Matching patterns for folder names in a path, excluding a chunk of the path from matching?

760 Views Asked by At

Assume an initial (Unix) path [segment] like /var/log. Underneath this path, there might be an entire tree of directories. A user provides a pattern for folder names using Unix shell-style wildcards, e.g. *var*. Folders following the pattern underneath the initial path [segment] shall be matched using a regular expression given a full path as input, i.e. the initial path segment must be excluded from matching.

How would I build a regular expression doing this?

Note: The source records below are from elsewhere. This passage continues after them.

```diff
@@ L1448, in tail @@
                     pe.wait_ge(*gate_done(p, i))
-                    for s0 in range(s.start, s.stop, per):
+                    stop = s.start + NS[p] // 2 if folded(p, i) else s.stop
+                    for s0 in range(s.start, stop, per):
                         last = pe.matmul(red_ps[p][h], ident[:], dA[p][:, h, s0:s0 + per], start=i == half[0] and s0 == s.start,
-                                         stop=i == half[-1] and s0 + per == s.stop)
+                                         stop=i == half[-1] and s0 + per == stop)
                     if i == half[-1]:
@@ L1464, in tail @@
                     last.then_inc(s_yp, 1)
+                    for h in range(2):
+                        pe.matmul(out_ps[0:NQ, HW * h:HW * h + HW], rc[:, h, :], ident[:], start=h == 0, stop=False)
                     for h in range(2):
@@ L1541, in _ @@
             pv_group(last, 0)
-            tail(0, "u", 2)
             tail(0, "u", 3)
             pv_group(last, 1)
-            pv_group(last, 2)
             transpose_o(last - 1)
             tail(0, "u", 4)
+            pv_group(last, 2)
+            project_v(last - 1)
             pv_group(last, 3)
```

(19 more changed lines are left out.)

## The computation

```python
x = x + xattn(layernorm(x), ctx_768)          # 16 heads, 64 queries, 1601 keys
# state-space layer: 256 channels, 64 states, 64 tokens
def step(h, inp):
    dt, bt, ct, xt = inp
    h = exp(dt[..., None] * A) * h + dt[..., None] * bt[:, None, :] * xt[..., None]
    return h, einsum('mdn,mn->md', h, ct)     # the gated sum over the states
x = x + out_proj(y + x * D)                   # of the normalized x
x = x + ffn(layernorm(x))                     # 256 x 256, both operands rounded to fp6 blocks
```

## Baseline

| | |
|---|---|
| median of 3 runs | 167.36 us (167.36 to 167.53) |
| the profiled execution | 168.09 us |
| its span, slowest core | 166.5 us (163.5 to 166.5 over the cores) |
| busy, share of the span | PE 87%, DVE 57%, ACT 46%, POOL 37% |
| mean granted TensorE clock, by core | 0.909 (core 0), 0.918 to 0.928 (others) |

I am working with Python, which offers the fnmatch module as part of its standard library. fnmatch provides a translate method, which translates patterns specified using Unix shell-style wildcards into regular expressions:

>>> fnmatch.translate('*var*')
'(?s:.*var.*)\\Z'

I would like to use this for constructing my regular expressions.

Matching input paths could look this this:

  • /var/log/foo/var/bar
  • /var/log/foo/avarb/bar
  • /var/log/var/

Not matching input paths could look like this:

  • /var/log
  • /var/log/foo/bar

The underlying issue is that I have to provide the regular expression to a third-party module, pyinotify, as input. I can not work around this by just stripping the initial path segment and then matching against the remainder ...

1

There are 1 best solutions below

0
On BEST ANSWER

You should be able to do a negative look behind like so:

(?<!^\/)var

Both positive and negative look behinds are really useful when doing regex. Also here is an interactive example so you can get a feel on how it works with visual feedback: https://regex101.com/r/52sZjw/1 another example https://regex101.com/r/F023eD/1/ Not exactly sure how you can use this with fnmatch. It really looks like you might end up building the strings yourself, that is when the users input will match part of the path you want to exclude.